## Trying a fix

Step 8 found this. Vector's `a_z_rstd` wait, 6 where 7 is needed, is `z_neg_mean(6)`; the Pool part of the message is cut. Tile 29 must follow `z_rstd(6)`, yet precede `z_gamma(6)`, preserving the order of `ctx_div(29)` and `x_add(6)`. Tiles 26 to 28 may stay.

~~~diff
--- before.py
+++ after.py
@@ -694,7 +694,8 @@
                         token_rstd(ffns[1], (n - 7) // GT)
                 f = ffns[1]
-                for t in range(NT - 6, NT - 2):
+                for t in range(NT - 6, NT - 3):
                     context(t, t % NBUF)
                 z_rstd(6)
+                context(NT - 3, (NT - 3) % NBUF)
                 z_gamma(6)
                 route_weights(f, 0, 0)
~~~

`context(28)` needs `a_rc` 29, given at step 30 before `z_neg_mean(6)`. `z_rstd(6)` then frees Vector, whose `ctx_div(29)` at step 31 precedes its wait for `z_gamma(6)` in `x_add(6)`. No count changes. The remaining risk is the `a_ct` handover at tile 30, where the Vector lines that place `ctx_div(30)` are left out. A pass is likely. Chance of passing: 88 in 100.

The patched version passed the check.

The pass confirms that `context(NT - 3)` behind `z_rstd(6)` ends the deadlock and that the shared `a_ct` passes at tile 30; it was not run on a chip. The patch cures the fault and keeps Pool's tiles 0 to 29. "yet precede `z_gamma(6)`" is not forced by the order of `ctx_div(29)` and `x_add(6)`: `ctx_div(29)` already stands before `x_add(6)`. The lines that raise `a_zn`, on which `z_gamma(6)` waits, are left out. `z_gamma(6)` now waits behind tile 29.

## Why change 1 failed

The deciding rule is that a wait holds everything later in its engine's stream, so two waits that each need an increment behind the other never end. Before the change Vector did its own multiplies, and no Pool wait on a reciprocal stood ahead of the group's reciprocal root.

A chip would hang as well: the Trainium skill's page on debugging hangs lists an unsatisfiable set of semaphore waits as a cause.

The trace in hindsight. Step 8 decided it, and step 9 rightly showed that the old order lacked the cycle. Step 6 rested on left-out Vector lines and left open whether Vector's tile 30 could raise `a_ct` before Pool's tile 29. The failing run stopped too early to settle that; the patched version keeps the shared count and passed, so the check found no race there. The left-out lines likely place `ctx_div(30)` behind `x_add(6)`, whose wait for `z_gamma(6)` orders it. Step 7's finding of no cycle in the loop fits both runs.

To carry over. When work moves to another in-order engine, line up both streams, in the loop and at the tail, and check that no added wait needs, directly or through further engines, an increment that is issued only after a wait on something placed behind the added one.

Your assignment: Please make an exact copy of the lines above from the line with "token_rstd(ffns[1], (n - 7)" through the line with "context(t, t % NBUF)", both ends included.

Problem solution:
                         token_rstd(ffns[1], (n - 7) // GT)
                 f = ffns[1]
-                for t in range(NT - 6, NT - 2):
+                for t in range(NT - 6, NT - 3):
                     context(t, t % NBUF)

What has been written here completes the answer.